Walrus set for Face-off Next Month in Vecna Robot Sprint Challenge

A large four-legged robot 'Walrus', especially designed for search and rescue, is set for face-off next month with more than a dozen other participants in the debut Vecna Robot Sprint Challenge outside Boston.

Also, the robots designed by student team at the Worcester Polytechnic Institute will be racing a lineup listing from commercial available machines to remote control cars jerry-rigged by teenage hobbyists.

This 100-metre out-and-back course of the challenge has no aim of attracting competitors on par with the US Defense Department-funded Defense Advanced Research Projects Agency Robotics Challenge where the world's top minds show off their creations.

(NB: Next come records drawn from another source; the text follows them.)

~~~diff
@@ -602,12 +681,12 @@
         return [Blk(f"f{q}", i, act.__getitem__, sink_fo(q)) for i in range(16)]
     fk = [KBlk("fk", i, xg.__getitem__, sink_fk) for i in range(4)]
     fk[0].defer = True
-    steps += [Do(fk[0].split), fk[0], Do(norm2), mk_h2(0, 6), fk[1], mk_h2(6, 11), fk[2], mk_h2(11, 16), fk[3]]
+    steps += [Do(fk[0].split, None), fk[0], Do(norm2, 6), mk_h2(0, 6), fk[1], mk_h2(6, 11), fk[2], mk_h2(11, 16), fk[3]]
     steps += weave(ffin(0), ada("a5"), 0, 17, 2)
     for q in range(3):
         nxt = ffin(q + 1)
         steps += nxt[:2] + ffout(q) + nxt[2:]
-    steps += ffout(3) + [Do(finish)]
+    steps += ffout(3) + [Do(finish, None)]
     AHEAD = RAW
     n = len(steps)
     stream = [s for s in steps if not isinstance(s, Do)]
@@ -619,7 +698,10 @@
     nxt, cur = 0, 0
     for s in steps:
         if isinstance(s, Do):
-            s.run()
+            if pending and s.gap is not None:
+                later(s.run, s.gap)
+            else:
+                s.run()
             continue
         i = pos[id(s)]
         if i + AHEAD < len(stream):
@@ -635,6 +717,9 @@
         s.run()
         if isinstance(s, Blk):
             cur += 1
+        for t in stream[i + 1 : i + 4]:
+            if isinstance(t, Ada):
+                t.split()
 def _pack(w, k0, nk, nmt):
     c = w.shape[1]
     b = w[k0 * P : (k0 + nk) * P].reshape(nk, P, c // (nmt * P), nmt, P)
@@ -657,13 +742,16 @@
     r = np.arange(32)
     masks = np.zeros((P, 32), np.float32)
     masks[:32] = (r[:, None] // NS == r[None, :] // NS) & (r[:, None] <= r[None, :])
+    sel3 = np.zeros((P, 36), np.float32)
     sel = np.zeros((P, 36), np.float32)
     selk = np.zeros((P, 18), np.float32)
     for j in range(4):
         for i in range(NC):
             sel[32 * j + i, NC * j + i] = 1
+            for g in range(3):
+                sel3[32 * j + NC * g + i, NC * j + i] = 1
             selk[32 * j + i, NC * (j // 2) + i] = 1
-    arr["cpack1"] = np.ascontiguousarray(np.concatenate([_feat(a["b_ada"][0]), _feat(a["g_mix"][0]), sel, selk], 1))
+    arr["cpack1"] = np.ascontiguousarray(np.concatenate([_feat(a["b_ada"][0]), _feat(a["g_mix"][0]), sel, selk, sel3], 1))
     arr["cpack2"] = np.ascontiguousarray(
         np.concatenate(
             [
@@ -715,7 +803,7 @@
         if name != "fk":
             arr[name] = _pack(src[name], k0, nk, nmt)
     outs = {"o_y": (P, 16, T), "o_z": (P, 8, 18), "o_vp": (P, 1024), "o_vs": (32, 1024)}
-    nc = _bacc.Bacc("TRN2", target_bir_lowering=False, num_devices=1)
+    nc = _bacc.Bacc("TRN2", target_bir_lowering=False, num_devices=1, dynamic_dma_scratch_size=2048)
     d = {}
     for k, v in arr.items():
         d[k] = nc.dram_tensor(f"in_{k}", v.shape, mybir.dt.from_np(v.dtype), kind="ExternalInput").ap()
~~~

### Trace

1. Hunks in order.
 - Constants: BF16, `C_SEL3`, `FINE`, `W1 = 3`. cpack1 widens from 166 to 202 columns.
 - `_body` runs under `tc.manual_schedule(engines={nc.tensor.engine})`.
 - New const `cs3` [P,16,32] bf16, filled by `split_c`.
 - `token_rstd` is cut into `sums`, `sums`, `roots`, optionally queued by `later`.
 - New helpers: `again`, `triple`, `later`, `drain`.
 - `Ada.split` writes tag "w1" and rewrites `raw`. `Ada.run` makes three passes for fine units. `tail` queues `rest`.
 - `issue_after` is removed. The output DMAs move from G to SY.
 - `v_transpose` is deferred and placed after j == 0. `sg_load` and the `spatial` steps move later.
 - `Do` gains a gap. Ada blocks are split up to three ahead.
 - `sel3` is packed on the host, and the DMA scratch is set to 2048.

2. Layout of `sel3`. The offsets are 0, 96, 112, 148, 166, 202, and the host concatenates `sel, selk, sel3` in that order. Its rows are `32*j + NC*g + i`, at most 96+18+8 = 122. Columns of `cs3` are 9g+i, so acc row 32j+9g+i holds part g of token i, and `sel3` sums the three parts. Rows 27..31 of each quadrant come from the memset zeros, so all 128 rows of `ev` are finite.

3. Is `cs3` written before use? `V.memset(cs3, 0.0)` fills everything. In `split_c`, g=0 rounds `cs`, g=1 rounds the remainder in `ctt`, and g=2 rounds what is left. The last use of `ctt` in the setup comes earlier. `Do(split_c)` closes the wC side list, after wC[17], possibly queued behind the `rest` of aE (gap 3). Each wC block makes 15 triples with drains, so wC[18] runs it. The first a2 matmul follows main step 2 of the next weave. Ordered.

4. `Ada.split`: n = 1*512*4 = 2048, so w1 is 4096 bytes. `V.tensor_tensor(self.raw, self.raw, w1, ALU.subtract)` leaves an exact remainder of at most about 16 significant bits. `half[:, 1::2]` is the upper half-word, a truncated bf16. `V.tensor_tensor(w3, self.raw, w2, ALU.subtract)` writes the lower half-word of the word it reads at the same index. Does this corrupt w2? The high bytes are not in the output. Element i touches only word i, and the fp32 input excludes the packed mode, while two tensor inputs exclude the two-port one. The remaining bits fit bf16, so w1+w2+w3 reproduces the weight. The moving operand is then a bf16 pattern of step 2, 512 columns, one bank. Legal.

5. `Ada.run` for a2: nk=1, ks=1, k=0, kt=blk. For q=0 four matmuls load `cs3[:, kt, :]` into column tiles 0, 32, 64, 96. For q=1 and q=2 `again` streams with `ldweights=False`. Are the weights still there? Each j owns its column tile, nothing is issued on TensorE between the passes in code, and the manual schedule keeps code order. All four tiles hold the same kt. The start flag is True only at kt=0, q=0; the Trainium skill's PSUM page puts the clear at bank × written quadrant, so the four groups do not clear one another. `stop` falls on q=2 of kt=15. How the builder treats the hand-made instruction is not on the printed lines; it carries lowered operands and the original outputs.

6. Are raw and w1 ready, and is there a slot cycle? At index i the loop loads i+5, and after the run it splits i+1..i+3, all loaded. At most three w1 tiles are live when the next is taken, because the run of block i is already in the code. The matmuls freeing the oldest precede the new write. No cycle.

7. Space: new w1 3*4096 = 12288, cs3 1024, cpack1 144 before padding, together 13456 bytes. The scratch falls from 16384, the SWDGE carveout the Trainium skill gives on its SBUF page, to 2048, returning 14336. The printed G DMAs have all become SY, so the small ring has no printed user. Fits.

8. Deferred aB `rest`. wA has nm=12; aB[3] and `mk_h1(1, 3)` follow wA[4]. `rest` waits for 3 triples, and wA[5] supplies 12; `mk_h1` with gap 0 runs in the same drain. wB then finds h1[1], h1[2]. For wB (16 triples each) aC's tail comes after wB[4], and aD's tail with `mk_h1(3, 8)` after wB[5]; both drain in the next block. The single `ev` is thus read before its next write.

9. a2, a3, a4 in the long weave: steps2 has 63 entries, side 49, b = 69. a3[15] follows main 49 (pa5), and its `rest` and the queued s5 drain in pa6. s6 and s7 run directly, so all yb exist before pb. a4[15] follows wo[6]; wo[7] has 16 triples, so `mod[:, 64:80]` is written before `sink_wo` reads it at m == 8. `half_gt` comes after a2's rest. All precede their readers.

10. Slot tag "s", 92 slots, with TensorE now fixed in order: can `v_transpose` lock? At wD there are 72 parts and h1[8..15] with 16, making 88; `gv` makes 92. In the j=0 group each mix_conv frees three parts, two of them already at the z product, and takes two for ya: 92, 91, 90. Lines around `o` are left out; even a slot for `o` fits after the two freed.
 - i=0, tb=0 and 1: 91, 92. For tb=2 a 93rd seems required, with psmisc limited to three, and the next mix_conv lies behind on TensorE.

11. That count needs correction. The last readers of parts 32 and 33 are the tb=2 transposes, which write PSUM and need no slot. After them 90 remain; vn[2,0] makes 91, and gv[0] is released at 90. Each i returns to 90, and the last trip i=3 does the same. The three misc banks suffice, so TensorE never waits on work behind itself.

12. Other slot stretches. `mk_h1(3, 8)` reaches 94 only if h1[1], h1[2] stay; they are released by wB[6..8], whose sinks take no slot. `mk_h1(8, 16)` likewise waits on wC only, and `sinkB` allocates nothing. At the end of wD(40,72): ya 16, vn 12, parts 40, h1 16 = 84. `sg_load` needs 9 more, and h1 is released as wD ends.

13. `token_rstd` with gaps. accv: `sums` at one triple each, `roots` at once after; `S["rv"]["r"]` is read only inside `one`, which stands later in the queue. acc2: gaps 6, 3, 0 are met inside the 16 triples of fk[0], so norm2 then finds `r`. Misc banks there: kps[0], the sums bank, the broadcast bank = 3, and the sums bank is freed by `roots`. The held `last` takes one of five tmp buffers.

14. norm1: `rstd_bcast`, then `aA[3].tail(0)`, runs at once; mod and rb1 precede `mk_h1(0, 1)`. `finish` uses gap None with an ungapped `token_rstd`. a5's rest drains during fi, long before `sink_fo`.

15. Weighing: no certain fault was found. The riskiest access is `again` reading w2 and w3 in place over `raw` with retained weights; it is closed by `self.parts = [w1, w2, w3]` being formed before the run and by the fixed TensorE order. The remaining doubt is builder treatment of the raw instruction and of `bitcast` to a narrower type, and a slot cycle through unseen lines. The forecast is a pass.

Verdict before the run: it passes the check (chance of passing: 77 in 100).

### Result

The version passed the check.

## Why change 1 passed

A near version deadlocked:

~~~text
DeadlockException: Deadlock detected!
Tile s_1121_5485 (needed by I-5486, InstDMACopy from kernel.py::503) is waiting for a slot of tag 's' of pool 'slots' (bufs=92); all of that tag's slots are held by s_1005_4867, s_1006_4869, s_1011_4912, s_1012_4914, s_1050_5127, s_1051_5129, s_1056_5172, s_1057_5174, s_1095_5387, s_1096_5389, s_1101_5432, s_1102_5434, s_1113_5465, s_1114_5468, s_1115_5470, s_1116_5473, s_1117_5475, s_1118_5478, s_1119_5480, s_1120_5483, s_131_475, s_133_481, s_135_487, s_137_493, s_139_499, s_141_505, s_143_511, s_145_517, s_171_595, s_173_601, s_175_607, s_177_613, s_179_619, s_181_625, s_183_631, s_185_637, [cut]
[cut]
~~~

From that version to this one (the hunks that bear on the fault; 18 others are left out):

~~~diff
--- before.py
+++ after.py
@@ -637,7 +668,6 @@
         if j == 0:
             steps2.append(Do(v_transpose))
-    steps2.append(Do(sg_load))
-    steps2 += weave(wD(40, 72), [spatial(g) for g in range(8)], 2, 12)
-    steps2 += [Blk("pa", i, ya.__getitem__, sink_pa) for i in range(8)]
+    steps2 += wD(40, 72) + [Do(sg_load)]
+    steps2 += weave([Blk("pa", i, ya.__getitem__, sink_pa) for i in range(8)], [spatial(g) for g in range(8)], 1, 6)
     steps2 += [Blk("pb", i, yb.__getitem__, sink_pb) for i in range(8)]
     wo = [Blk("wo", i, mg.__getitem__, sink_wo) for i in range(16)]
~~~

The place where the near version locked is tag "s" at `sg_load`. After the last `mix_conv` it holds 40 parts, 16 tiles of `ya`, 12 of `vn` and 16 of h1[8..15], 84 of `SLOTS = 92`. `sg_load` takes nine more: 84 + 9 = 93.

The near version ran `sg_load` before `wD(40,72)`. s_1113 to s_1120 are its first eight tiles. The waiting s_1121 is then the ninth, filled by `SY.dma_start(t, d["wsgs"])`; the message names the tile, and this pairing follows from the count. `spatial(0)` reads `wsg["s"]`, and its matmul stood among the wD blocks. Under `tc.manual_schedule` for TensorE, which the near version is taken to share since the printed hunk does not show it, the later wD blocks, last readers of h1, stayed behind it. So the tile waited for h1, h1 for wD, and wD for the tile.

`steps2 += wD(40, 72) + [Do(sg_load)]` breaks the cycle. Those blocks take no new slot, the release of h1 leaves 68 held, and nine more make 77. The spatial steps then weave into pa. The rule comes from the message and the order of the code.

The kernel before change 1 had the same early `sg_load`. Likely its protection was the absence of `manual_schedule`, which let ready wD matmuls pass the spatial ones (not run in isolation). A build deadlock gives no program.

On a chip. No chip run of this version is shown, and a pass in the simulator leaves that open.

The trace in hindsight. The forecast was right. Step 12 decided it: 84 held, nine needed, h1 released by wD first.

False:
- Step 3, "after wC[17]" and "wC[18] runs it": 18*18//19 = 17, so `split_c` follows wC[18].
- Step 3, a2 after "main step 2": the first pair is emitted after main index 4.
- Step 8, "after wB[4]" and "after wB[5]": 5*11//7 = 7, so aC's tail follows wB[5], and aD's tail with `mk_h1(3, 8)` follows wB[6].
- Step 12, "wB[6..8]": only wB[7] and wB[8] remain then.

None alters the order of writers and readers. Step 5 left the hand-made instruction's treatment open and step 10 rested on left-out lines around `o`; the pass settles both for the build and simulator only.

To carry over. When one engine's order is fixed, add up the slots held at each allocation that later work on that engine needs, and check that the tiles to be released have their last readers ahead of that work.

But the competition, which is sponsored by robotics company Vecna Technologies, is part of a growing breed of lower-key robot races becoming popular across the United States.

Experts also support such races as they believe that they can play a powerful role in attracting young students into the fields of science, technology, engineering and mathematics.

Massachusetts Institute of Technology associate professor Russ Tedrake said that it is a fantastic trend and races like Vecna's seems to be attracting people into the field.

According to experts, such competitions also help to bring forward new ideas that can grow into practical inventions.

In addition, Worcester campus, 22-year-old senior Brendan McLeod and four classmates have been working on their entry robot nicknamed as 'Walrus', or Water and Land Remote Unmanned Search.

McLeod said that their project was not designed for speed. Their 80-pound device features four tracked flipper-like appendages that allow it to swim, climb stairs or muster a brisk walking pace on flat ground.

McLeod said, "We think we can expect to do (the 100-metre race) in about a minute and a half". Debbie Theobald, the company's chief executive said that the tank-like Walrus was designed as a senior project well before Cambridge, Massachusetts-based Vecna Technologies decided to host the event.